The Miami Heat enter the summer with a bloated salary cap sheet after being the most expensive team to ever miss the playoffs. However, they may have more flexibility than meets the eye.
The Miami Heat have the ignominious distinction of being the most expensive team to ever miss the NBA playoffs. With a roster that may be locked in for at least another year, not much in the way of youth in development, and a number of teams below them in the Eastern Conference standings who could be poised to make a leap in the hierarchy (chief among them the New York Knicks), the outlook may be bleak for them to avoid that fate again in 2019-20.
The status quo may be grim, but there are scenarios where the Heat could find themselves with a sudden influx of salary cap flexibility. These hinge entirely upon whether both Goran Dragic and Hassan Whiteside choose to return to South Beach or decline their player options for the coming season.
If Dragic and Whiteside both opt out, their combined $46.3 million would come off the books for the coming season, a number which gets them well under the $109 million salary cap and reduces their cap number to $82.7 million in guaranteed salaries. That’s a substantial number, giving the Miami Heat $26.27 million in space, but it’s not enough to woo a superstar who can get a max contract.
In 2019, a player entering his sixth season (or earlier) will have a max first year salary of $27.25 million, while a player with between six and nine years experience will have a max first year salary of $32.7 million.
Either way, it’s likely not going to be enough to get the attention of a player like Jimmy Butler or Tobias Harris, or (dare we hope) a Kevin Durant or Klay Thompson, but it’s close.
The best way for the Heat to clear the decks to their fullest potential, assuming Dragic and Whiteside both opt out (remember, the best outcome is for them to both opt in or both opt out, because one player alone opting out doesn’t even get them any notable cap space) would be to stretch and waive Ryan Anderson‘s $21.26 million contract.

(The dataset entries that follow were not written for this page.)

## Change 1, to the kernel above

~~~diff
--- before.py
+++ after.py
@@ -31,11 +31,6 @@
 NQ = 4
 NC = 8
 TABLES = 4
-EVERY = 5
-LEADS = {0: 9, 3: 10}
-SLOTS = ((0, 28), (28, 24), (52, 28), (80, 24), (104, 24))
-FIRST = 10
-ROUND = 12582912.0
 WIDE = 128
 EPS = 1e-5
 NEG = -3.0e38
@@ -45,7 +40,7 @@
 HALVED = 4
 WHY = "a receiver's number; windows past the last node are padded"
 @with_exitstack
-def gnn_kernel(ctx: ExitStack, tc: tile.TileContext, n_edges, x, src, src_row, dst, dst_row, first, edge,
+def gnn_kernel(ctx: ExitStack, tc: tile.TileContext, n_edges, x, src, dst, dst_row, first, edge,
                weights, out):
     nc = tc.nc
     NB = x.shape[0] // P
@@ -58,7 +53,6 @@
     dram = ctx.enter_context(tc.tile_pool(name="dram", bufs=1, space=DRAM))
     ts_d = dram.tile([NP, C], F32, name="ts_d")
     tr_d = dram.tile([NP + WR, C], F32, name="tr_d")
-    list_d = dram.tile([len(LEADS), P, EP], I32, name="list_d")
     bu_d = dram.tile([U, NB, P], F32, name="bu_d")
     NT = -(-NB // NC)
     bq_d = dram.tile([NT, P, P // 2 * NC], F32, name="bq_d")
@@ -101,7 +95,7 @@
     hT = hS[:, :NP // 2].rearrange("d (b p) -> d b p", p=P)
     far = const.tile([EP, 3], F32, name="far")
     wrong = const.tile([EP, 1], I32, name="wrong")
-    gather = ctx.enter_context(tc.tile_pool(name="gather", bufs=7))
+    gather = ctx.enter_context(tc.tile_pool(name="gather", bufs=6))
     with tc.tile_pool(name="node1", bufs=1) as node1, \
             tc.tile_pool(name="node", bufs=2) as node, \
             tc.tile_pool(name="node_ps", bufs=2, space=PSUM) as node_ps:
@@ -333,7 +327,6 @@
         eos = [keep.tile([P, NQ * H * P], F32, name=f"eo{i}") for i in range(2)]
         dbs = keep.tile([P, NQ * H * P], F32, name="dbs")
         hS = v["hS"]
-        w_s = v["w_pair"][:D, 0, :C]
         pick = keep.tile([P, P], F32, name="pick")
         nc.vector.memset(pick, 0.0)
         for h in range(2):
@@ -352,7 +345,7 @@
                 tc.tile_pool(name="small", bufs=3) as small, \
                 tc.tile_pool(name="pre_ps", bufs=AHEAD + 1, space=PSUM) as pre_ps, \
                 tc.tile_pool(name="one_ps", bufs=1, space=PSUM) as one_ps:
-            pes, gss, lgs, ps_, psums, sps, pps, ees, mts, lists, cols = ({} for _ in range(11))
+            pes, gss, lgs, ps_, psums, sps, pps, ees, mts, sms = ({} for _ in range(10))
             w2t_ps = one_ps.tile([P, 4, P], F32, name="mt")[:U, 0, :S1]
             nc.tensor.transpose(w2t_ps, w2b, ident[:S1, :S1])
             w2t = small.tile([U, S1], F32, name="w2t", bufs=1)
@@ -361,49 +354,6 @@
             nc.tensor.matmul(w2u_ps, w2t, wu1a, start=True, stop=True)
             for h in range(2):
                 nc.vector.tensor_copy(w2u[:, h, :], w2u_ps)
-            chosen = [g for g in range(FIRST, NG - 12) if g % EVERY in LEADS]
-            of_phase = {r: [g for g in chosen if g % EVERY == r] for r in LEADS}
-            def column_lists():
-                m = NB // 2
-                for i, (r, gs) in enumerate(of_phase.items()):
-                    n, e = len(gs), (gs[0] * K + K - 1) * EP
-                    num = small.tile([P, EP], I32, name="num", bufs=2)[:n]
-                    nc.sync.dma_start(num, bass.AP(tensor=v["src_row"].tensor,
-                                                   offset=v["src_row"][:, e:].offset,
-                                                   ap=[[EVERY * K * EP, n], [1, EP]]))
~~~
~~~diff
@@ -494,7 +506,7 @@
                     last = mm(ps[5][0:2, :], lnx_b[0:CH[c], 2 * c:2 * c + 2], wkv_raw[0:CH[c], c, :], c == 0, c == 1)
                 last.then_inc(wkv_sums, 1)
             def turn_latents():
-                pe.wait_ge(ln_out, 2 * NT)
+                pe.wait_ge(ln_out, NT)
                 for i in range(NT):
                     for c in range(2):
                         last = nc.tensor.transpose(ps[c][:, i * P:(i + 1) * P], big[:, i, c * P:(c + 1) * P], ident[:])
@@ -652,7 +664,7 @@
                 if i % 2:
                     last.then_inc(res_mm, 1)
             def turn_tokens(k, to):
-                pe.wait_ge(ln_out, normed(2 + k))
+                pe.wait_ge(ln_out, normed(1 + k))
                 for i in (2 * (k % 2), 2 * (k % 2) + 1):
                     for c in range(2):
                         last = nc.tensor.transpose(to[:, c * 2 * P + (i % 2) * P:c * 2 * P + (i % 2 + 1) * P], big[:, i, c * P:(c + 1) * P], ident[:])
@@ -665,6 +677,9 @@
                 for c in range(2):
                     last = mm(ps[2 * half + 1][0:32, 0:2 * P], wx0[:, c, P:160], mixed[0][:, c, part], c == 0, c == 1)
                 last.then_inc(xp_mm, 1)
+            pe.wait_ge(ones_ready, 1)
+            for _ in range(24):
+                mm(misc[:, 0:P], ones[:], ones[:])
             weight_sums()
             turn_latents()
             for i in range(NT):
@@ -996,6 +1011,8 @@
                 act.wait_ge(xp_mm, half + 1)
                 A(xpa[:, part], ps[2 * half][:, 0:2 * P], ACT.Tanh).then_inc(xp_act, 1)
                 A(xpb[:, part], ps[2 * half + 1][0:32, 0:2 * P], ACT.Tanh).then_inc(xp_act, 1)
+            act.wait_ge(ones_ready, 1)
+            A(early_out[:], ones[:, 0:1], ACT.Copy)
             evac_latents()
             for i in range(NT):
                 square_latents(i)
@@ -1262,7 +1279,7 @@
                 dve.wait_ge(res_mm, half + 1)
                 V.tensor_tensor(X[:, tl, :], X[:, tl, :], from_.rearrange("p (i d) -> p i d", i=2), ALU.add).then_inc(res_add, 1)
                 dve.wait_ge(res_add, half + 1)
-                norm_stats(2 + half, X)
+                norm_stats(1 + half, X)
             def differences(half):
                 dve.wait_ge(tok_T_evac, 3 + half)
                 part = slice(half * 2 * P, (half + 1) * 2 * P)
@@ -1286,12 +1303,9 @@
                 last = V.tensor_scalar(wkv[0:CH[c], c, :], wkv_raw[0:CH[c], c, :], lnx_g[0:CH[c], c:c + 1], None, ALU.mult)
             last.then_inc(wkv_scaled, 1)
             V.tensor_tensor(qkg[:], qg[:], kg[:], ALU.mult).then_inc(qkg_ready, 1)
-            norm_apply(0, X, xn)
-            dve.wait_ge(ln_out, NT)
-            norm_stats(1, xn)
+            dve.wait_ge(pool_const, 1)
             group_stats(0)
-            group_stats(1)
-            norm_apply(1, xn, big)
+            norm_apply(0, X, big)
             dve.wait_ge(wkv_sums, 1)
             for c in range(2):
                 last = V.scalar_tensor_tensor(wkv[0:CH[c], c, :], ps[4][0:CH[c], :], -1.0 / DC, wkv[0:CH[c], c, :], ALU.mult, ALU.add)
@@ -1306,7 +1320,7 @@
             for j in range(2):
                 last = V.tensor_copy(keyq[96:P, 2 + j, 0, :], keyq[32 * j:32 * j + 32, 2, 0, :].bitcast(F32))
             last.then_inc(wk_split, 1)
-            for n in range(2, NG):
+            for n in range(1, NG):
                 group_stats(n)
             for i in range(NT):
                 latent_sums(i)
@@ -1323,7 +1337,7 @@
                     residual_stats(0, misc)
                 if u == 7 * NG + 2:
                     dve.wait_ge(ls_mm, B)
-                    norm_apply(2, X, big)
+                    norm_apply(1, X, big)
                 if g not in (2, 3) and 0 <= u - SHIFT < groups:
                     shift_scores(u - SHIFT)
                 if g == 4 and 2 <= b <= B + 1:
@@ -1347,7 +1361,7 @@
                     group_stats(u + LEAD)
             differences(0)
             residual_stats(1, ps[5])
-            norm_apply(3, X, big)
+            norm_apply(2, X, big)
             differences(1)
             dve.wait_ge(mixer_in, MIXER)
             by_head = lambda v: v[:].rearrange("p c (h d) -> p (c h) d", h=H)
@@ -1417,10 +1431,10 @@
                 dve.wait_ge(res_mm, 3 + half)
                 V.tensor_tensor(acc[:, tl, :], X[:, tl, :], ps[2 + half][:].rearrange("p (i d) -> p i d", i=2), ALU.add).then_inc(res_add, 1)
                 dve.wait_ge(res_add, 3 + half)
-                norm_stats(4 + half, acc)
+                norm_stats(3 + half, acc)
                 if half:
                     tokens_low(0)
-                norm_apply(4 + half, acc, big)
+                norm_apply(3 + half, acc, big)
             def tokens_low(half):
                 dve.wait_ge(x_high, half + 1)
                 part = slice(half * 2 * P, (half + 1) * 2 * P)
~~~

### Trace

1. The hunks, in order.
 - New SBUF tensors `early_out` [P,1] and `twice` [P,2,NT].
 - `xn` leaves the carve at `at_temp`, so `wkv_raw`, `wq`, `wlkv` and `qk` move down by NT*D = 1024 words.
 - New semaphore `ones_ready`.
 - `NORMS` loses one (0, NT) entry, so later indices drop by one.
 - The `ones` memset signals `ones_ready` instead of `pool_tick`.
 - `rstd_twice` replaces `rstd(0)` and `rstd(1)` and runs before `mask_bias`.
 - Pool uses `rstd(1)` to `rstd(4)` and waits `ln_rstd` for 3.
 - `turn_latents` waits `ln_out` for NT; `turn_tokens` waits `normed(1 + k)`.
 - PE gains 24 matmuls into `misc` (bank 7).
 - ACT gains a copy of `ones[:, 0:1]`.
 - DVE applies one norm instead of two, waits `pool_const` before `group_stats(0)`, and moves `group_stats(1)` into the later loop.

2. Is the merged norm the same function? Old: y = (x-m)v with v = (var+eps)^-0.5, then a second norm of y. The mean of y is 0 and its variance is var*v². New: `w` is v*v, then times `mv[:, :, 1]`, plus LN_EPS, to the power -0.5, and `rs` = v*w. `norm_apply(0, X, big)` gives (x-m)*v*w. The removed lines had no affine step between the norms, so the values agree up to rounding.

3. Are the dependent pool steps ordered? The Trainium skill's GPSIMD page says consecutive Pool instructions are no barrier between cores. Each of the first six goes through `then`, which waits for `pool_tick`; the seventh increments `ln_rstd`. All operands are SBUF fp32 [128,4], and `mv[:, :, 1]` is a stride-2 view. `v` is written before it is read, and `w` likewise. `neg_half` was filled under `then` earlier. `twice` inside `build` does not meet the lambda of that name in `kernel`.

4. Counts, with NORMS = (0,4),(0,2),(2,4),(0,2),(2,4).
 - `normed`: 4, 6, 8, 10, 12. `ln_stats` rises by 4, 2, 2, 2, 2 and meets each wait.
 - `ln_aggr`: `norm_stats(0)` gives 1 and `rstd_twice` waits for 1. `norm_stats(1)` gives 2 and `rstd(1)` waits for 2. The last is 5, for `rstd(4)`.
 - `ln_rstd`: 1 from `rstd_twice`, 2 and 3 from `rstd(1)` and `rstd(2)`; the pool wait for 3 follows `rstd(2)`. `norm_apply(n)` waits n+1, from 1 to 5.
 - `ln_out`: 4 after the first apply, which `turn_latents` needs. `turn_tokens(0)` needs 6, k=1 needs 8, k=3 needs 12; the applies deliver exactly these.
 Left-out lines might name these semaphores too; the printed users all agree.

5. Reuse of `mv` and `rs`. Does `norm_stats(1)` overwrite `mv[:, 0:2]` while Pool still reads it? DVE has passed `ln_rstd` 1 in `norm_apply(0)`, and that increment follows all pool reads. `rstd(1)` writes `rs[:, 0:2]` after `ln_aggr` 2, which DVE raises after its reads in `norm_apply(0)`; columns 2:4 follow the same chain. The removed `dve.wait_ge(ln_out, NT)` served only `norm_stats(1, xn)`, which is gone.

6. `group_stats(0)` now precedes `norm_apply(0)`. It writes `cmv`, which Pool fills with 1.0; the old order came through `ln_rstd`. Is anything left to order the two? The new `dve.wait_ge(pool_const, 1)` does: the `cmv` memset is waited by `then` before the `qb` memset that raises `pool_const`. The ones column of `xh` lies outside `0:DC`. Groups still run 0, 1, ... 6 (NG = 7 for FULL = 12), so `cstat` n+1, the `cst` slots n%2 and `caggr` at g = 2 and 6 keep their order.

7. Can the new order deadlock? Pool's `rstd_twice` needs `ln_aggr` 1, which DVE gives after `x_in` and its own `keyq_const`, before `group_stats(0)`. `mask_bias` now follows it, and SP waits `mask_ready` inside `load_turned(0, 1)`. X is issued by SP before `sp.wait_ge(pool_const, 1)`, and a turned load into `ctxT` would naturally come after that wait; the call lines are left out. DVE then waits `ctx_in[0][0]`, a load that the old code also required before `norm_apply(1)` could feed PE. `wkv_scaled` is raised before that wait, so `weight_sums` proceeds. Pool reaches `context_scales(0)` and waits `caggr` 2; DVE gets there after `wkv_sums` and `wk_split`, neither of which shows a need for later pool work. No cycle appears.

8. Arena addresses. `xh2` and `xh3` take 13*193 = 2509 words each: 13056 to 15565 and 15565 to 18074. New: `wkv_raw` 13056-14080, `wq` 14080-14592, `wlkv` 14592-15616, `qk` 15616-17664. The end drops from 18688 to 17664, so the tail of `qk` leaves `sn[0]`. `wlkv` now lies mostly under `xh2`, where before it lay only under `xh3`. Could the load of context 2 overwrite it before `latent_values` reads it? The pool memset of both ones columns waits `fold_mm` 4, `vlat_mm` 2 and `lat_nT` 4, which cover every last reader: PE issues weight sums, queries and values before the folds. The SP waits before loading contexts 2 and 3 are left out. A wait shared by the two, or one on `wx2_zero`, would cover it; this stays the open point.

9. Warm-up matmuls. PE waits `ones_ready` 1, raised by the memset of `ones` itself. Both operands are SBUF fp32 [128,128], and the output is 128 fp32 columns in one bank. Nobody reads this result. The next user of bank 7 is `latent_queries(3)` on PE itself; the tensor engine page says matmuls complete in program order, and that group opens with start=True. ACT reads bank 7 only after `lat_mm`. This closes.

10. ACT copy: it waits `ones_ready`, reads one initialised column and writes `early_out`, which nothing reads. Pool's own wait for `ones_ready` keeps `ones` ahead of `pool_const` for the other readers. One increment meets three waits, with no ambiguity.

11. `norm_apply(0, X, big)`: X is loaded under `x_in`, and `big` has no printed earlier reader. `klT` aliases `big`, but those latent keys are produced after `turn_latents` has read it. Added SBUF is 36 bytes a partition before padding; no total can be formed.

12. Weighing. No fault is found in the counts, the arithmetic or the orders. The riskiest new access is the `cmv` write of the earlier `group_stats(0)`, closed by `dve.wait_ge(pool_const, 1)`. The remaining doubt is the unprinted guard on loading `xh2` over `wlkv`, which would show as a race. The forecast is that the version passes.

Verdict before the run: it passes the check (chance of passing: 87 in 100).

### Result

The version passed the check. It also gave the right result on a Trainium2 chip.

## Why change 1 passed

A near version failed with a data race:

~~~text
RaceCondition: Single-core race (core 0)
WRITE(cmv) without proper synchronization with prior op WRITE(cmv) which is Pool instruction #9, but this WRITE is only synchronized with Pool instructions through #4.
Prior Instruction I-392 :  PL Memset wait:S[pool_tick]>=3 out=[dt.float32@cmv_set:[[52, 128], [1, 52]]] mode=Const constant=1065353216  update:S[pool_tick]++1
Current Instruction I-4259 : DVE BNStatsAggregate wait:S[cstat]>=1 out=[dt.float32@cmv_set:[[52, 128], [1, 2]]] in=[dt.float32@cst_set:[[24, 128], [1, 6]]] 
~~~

Anderson and the Miami Heat agreed to reduce his guaranteed salary to just $15.6 million, meaning that if the Heat do waive and stretch him, his cap number would drop from $21.26 million to just $5.2 million. According to the stretch provision, any player stretched has their remaining guaranteed salary divided by the number of years remaining doubled plus one, so this divides the $15.6 million guaranteed amount in thirds.
This would be paid out to Anderson, but the hit on the cap would then be $5.2 million in each of the next three seasons, and the extra $16 million in cap savings would mean the Heat would have $42.3 million to spend in free agency this summer, more than enough even for Kevin Durant’s 10-year-plus first year max salary of $38.5 million.
Again, the only reason to stretch out the remainder of Anderson’s contract would be to maximize existing cap space gained from the opt outs of Dragic and Whiteside, so if the do in fact opt out this summer, expect Ryan Anderson to be subsequently waived and stretched in the immediate aftermath.